I’ve been working on a certain task for over a year now. In the initial stages, before I decided to start finetuning, I was prompt engineering and trying to get consistent results with few-shot prompting.
However, when I decided to start finetuning, I shortened the prompt some and got rid of the few-shot examples.
Is it possible that adding back the few shot examples during training – or even just one of them, a one-shot prompt – would improve the performance of my model? My intuition is that it might help, since having at least one example might help it figure out the format/definitions a little better in the early stages of training, allowing it to learn the more difficult aspects of the task a little faster. But I haven’t really seen anyone do this.
If I were to add an example in training, would I include it in the system prompt, or use a second set of user/assistant responses in each training example? I’m not sure exactly how that would work.

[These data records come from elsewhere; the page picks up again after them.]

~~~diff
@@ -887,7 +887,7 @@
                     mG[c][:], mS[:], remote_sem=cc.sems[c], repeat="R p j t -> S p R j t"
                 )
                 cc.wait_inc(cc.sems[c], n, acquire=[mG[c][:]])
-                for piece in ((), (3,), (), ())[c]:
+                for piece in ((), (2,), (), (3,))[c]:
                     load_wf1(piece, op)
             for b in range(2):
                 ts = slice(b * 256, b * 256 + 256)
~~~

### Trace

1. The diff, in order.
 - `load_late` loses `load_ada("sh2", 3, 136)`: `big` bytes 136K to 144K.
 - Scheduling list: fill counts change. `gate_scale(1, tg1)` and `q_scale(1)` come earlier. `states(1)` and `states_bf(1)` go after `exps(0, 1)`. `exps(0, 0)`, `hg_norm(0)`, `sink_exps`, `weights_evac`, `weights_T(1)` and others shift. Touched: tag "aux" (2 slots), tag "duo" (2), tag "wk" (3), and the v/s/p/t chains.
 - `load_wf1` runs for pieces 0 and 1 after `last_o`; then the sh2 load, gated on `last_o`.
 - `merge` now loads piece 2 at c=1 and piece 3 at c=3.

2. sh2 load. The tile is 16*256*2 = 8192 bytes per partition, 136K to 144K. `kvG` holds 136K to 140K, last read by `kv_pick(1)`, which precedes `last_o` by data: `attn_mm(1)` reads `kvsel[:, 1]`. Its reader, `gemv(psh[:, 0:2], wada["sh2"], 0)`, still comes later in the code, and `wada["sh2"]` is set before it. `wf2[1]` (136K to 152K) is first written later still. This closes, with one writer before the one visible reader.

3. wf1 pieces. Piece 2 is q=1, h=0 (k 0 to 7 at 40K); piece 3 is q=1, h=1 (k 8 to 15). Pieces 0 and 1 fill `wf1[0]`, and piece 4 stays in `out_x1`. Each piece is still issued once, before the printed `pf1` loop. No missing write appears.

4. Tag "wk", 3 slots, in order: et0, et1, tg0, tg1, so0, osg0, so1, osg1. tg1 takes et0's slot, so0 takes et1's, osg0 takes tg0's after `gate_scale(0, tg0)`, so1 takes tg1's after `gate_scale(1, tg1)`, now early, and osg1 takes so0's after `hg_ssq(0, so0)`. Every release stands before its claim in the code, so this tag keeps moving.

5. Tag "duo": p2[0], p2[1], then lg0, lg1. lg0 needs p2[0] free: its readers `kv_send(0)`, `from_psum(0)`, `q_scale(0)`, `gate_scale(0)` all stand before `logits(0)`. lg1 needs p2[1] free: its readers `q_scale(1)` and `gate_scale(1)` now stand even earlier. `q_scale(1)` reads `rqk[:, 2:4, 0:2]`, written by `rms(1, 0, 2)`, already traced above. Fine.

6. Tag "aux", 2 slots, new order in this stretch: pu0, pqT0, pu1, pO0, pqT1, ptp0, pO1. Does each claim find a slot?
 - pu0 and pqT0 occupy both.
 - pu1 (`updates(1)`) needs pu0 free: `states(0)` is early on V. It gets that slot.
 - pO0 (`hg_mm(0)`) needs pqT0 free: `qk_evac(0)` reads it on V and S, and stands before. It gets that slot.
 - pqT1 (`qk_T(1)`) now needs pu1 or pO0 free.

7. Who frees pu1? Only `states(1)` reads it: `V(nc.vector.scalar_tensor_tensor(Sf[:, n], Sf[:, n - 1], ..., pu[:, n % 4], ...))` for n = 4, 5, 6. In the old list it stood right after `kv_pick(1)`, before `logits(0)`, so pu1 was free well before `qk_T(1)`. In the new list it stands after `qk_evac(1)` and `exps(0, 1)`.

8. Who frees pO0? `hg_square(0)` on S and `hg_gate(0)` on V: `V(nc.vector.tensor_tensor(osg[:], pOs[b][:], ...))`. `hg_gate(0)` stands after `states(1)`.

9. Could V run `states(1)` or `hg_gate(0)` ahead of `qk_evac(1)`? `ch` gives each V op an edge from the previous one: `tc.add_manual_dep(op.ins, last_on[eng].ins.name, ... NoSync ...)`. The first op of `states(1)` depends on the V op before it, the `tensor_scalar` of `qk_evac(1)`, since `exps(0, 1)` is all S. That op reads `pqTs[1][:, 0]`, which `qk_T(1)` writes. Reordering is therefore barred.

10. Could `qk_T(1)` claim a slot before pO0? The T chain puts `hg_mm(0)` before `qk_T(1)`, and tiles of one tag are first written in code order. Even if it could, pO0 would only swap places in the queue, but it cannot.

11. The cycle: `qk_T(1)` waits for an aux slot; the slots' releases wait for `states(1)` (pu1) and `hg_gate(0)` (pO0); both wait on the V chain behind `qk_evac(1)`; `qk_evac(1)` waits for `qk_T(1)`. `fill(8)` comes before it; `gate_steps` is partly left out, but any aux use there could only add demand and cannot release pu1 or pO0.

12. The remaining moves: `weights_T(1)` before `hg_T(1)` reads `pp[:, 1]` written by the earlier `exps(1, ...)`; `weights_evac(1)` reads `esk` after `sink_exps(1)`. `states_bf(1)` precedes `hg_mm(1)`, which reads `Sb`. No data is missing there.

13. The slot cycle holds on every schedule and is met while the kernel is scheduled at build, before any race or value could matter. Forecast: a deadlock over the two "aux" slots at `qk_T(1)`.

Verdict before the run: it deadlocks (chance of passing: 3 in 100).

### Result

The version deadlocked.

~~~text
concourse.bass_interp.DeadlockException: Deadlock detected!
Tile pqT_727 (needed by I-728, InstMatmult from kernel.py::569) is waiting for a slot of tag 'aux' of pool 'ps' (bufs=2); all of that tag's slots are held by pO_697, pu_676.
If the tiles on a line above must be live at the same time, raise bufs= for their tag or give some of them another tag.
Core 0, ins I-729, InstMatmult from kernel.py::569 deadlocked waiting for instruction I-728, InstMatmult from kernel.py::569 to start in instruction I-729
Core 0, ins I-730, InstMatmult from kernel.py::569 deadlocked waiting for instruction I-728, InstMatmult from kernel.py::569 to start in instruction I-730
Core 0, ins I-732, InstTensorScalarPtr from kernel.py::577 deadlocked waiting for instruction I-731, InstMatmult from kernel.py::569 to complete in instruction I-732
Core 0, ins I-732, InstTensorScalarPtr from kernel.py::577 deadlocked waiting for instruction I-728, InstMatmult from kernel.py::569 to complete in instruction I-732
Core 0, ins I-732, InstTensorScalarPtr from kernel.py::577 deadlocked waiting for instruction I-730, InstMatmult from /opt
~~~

So, what exactly are you attempting to fine-tune for?
I mean, this should be a majority of the training data. I’m not an expert on fine-tuning, but if I’m remembering everything correctly, there should be something like, 80% of correct examples you’re trying to replicate in the model, and 20% incorrect. Although as I’m typing this, that may be for training not fine tuning.
Fine-tuning works really well for obtaining specific formatting or following specific guidelines for whatever use-case you’re using.

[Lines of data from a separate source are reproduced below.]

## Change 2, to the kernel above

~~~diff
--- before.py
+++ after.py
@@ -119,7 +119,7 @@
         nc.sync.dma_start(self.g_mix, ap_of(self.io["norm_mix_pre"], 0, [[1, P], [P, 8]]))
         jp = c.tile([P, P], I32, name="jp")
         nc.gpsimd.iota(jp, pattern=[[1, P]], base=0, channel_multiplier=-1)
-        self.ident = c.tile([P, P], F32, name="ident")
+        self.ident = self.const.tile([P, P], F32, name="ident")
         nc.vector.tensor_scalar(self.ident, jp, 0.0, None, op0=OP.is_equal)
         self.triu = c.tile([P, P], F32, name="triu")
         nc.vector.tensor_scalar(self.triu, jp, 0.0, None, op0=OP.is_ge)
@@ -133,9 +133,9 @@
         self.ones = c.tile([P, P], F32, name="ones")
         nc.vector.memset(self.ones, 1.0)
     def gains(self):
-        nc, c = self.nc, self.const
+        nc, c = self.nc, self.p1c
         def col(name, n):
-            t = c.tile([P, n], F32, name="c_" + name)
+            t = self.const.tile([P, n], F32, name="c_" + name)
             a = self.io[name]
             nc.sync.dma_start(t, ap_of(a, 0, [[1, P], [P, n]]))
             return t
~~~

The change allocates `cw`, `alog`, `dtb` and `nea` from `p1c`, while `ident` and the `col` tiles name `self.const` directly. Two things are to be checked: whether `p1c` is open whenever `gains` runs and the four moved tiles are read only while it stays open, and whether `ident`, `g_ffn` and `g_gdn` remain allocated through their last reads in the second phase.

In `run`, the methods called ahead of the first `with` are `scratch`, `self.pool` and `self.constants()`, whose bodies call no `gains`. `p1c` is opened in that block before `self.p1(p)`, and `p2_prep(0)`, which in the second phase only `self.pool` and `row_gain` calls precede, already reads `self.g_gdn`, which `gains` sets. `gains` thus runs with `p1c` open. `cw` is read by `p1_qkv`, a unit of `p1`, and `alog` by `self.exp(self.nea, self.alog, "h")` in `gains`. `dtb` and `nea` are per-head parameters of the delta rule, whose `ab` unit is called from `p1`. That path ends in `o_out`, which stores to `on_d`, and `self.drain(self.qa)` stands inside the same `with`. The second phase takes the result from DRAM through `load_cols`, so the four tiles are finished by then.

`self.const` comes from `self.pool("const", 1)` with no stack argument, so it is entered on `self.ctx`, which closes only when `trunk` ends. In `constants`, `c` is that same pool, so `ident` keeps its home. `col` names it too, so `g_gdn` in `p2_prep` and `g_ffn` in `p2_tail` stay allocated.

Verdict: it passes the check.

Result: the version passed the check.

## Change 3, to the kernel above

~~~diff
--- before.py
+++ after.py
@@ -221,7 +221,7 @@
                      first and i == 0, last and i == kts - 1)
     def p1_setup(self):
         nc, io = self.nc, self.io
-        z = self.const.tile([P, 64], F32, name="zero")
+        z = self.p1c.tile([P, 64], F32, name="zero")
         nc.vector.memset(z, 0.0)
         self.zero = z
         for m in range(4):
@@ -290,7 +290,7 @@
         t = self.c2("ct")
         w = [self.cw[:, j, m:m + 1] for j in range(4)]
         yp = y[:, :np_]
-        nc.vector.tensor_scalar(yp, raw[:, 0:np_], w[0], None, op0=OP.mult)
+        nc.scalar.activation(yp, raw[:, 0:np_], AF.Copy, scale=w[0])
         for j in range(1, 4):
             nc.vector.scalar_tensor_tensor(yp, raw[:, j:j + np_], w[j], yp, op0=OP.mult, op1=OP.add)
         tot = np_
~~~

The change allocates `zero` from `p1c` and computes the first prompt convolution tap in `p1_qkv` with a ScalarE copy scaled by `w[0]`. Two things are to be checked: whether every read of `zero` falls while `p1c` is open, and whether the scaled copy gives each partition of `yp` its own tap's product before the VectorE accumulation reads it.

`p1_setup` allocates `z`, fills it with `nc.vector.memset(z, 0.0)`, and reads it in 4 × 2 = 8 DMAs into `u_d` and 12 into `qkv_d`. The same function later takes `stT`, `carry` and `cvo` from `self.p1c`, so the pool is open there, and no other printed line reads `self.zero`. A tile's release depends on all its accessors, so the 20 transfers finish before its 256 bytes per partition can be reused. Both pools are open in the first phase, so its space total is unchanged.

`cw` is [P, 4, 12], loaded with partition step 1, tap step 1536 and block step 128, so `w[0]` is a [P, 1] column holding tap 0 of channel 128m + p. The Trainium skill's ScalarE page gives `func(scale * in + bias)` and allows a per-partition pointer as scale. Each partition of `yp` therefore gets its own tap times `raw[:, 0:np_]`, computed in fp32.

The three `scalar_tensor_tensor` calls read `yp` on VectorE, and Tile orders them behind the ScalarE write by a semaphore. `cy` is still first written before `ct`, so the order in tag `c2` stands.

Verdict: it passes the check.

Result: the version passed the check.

If you’re prompt engineering and few-shotting so it can spit out the desired format, and you’d like to achieve that result from a single-shot prompt, iirc fine-tuning data would involve showing just the question, and then the intended result after the few shot prompts, not including those extra prompts. You’re basically aggregating a bunch of examples that go “answer me like this”. Then, the fine-tuned model should be able to respond in the format you’ve previously been few-shotting to get to.
I feel like maybe you’re not quite understanding the specific question I’m asking. The task I’m working on is a relatively difficult emotive categorization task in text, with categorizations and alternatives for specific phrases given in json format. The system prompt as it currently is basically instructs the model what to do, and how to format the json data, but doesn’t give an example of given text and the appropriate json data to return.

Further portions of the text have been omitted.